During the third and final presidential debate, Republican nominee Mitt Romney criticized President Barack Obam's Syria policy as a failure to show "leadership" in laying the groundwork for the post-Assad era and called for "a form of council that can take the lead in Syria."

In fact, over the last several months, according to U.S. officials and Syrian opposition figures, the State Department has worked to broaden its contacts inside the country, meeting with military commanders and representatives of local governance councils in a bid to bypass the fractious SNC.

Many in the SNC are accordingly frustrated with the level of support they've gotten in Washington. "The Obama administration is trying to systematically undermine the SNC. It's very unfortunate," one SNC leader said told The Cable.

But U.S. officials are equally frustrated with an SNC they say has failed to attract broad support, particularly from the Alawite and Kurdish minorities. The new council is an attempt to change that dynamic. Dozens of Syrian leaders will meet in the Qatari capital, Doha, on Nov. 3 and hope to announce the new council as the legitimate representative of all the major Syrian opposition factions on Nov. 7, one day after the U.S. presidential election.

The Obama administration sees the new council as a potential interim government that could negotiate with both the international community and - down the line - perhaps also the Syrian regime. The SNC will have a minority stake in the new body, but some opposition leaders are still skeptical that the effort will succeed.

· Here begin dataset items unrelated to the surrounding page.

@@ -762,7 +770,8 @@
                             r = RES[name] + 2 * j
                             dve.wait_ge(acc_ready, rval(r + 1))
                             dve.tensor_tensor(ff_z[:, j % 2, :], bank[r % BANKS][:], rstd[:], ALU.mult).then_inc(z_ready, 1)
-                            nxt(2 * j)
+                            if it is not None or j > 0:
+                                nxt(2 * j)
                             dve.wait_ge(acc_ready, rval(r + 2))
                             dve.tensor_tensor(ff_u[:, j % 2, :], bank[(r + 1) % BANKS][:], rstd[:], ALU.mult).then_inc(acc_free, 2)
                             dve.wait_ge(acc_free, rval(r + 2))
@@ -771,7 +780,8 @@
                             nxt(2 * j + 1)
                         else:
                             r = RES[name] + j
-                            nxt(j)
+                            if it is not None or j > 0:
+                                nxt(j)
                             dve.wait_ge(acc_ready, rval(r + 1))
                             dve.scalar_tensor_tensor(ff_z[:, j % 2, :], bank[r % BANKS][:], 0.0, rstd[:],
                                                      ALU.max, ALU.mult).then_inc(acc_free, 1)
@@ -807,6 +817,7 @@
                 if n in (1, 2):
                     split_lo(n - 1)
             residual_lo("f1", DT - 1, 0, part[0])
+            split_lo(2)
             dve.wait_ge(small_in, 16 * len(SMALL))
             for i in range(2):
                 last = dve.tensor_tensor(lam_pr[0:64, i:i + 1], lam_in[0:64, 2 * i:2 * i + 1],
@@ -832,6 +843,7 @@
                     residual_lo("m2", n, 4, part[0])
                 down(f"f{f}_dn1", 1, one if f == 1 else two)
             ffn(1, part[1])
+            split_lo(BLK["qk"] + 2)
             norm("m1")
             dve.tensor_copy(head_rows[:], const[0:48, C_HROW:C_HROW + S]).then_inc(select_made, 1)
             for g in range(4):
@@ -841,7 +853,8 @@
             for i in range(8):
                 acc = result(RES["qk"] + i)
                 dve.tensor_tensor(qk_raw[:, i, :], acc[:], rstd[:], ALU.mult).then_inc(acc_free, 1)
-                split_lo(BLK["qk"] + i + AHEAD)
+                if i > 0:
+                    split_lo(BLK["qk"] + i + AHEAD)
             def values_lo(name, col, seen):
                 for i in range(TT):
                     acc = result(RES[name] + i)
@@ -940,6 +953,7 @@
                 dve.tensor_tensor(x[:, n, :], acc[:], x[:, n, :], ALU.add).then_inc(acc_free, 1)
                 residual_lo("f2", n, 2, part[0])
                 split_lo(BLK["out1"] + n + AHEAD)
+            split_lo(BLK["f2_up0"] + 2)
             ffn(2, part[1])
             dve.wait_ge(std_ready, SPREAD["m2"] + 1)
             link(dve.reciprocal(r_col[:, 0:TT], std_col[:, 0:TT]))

The Qatar meeting will include dozens of opposition leaders from inside Syria, including from the provincial revolutionary councils, the local "coordination committees" of activists, and select people from the newly established local administrative councils.

"We call it a proto-parliament. One could also think of it as a continental congress," a senior administration official told The Cable.

U.S. officials and opposition leaders are calling the initiative the "Riad Seif plan," named after the former Syrian parliamentarian and dissident who was imprisoned after he signed the Damascus Declaration on respect for Syrians' human rights in 2005. He was released in 2011, beaten up by a Shabiha gang in Noember 2011, and finally allowed to leave Syria in June 2012.

Seif is central to the formation of the new council and is seen as a figure with broad credibility with both the internal and external Syrian opposition.